9. Contribution.  In the event that the indemnification provided for in this Agreement is unavailable to the Indemnitee for any reason whatsoever, the Company, in lieu of indemnifying the Indemnitee, shall contribute to the Expenses and Damages, in such proportion as is deemed fair and reasonable in light of all of the circumstances of the related Claim by the Board of Directors or by the arbitrator, agency or court before which such Claim was brought in order to reflect (i) the relative benefits received by the Company, or any subsidiary or affiliate of the Company, and the Indemnitee as a result of the events and/or transactions giving rise to such Claim and/or (ii) the relative fault of the Company or any subsidiary or affiliate of the Company (and its directors, officers, employees and agents other than the Indemnitee) and the Indemnitee in connection with such events and/or transactions.

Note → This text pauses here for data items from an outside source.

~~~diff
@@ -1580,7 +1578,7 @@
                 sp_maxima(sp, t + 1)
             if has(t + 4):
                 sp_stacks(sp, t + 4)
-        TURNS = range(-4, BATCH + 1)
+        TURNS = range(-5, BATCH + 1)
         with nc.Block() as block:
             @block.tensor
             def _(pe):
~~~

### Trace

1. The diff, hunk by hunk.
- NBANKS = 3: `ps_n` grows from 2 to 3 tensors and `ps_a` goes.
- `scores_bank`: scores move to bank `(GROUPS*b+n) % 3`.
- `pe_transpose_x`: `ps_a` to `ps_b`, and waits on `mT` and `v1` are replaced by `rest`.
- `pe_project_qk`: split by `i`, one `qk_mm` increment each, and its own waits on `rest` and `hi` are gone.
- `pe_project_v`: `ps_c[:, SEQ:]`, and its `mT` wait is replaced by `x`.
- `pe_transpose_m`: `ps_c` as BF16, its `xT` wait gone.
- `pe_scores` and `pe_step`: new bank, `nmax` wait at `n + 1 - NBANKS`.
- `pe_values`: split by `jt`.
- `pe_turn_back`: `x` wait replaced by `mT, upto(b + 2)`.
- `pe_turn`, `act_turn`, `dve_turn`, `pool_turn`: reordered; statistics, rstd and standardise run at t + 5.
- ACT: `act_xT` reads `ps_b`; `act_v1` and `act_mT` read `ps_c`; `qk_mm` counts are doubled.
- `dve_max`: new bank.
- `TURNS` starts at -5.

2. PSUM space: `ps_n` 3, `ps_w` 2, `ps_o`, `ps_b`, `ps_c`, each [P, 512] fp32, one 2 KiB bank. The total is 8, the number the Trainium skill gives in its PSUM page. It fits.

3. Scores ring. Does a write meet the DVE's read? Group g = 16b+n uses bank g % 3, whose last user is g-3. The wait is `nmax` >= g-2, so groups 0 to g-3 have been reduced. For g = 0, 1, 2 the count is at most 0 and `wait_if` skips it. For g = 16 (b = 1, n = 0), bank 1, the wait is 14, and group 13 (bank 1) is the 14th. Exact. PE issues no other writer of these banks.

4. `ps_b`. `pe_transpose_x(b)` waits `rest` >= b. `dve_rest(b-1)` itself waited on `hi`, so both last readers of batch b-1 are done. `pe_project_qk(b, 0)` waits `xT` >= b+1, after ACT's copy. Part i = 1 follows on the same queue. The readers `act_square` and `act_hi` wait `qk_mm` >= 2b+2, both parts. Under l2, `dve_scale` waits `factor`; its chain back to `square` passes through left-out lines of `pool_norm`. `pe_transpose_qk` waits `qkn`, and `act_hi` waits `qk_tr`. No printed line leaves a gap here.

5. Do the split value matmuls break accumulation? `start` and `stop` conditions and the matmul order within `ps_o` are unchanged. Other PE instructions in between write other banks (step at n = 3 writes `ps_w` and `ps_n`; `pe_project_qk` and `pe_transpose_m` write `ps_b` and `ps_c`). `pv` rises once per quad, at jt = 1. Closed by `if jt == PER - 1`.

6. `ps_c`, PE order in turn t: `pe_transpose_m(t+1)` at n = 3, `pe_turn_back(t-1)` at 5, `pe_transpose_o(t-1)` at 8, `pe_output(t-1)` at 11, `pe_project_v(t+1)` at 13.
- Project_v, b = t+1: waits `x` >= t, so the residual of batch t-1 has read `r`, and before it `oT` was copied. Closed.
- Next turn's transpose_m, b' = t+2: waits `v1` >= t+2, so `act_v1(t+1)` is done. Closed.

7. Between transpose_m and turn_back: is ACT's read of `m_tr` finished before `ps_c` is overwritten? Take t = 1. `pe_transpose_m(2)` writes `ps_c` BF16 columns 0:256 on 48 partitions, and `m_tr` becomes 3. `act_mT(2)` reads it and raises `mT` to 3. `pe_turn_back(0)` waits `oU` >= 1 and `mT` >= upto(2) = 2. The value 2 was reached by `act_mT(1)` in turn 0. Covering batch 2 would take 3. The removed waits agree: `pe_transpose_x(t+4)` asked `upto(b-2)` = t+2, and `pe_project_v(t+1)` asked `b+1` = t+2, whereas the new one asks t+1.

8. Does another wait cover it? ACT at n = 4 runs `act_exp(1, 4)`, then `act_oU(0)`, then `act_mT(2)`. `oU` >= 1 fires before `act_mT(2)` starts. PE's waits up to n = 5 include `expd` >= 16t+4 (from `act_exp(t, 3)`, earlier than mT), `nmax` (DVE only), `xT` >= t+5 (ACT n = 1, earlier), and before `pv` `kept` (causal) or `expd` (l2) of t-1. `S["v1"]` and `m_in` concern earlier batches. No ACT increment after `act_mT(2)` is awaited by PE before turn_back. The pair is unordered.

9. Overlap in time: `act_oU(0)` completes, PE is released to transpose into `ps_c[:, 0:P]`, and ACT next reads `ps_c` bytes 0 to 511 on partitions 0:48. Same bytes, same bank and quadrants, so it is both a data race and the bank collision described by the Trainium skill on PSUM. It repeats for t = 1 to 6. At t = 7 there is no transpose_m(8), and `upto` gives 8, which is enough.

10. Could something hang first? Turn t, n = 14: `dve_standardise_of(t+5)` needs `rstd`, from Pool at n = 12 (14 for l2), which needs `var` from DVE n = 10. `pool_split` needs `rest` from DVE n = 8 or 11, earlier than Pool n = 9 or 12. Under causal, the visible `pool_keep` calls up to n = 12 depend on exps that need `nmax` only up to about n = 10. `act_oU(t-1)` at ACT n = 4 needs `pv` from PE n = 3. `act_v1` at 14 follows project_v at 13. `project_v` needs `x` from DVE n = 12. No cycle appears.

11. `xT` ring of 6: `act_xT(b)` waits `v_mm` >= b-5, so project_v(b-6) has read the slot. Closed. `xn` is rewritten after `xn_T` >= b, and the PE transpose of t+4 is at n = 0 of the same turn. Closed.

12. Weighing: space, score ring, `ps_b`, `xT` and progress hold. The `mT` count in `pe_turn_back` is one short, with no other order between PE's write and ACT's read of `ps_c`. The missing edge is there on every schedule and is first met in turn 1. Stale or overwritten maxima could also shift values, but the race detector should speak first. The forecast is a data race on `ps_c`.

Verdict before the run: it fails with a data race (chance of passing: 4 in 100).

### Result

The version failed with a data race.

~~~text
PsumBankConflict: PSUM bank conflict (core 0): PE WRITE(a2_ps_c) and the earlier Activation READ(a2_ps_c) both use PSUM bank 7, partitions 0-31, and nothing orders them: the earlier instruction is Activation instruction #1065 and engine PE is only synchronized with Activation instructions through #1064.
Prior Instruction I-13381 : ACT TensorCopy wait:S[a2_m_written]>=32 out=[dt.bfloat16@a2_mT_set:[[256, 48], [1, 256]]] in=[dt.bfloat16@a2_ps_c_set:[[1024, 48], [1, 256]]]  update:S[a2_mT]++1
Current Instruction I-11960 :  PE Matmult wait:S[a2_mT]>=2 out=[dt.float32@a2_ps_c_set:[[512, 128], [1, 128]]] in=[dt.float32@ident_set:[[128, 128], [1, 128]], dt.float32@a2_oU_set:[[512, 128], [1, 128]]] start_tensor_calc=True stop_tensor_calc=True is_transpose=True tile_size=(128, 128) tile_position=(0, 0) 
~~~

10. Interpretation of Indemnity.  It is agreed between the parties that, although the indemnities and other protections given by the Company to the Indemnitee are considered necessary, fair and reasonable, if it should be found that any of the provisions are void as going beyond that which is permitted by law and if, by deleting part of the wording or by substituting a more restricted indemnity or protection than that set out in Section 1, such provision would be valid and enforceable, there shall be substituted such more restricted indemnity or other provision or such deletions shall be made as shall render Section 1 or such part thereof valid and enforceable; provided, however, that the terms of such substituted indemnity or other provision or such deletions shall be consistent with the provisions of Section 17.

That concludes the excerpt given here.